Segment Start: DATA IN THIS EXERCISE

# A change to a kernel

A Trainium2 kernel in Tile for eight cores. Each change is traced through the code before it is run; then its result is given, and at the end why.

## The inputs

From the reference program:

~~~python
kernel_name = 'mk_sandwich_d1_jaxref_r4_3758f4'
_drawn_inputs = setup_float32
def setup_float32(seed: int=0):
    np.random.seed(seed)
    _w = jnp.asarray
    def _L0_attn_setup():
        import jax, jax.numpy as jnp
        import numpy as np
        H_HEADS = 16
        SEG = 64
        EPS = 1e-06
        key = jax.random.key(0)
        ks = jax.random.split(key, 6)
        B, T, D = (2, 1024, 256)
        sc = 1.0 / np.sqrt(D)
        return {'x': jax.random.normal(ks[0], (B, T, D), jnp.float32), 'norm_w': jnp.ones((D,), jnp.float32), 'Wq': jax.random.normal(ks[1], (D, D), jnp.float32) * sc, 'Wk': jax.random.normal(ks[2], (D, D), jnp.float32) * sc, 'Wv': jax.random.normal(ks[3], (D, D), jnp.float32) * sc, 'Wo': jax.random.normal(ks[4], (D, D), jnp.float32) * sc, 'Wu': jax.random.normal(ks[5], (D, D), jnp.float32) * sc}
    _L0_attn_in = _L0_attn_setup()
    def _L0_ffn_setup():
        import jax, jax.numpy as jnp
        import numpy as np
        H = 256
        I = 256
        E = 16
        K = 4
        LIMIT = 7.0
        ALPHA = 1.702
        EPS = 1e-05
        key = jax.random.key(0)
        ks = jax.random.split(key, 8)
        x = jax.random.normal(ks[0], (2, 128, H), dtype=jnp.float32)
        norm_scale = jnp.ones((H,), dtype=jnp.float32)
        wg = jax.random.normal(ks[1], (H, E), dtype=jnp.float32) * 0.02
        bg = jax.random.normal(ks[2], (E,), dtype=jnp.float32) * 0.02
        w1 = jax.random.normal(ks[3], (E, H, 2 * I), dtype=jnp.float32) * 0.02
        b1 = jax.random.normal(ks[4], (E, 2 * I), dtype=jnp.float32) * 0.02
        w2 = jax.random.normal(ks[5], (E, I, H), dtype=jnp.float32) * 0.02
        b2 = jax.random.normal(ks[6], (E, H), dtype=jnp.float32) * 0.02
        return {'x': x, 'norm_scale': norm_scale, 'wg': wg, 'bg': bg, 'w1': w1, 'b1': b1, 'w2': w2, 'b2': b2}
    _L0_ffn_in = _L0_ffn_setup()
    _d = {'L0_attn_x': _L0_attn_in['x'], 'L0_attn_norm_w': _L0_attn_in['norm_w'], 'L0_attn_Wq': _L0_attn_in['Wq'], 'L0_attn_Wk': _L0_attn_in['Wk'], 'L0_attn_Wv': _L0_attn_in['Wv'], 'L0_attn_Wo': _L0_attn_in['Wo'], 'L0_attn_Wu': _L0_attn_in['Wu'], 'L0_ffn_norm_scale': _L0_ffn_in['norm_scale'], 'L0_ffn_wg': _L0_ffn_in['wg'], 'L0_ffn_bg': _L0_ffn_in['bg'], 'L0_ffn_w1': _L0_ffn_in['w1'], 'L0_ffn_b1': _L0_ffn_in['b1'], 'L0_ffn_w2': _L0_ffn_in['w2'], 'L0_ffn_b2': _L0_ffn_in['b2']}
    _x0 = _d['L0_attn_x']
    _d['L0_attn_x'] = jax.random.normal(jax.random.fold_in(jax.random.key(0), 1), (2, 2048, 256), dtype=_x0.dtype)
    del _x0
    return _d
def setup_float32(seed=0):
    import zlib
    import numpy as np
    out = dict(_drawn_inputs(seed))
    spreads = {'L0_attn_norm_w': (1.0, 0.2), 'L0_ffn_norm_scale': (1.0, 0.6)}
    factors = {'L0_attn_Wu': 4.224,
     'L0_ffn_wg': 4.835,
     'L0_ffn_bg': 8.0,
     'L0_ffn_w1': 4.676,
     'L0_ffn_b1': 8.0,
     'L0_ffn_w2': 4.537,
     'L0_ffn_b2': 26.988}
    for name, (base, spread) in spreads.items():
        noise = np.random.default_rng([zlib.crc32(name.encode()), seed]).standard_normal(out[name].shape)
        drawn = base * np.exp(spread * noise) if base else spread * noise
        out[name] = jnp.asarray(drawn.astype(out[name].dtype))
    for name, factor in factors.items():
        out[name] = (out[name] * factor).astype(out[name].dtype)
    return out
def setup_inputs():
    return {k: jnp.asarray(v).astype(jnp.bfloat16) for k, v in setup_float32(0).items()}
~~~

Segment End: DATA IN THIS EXERCISE

• **WHAT IS EXPECTED**: How many lines in this material contain the string "change"? Only the number is wanted.

• **EXERCISE ANSWER**: 2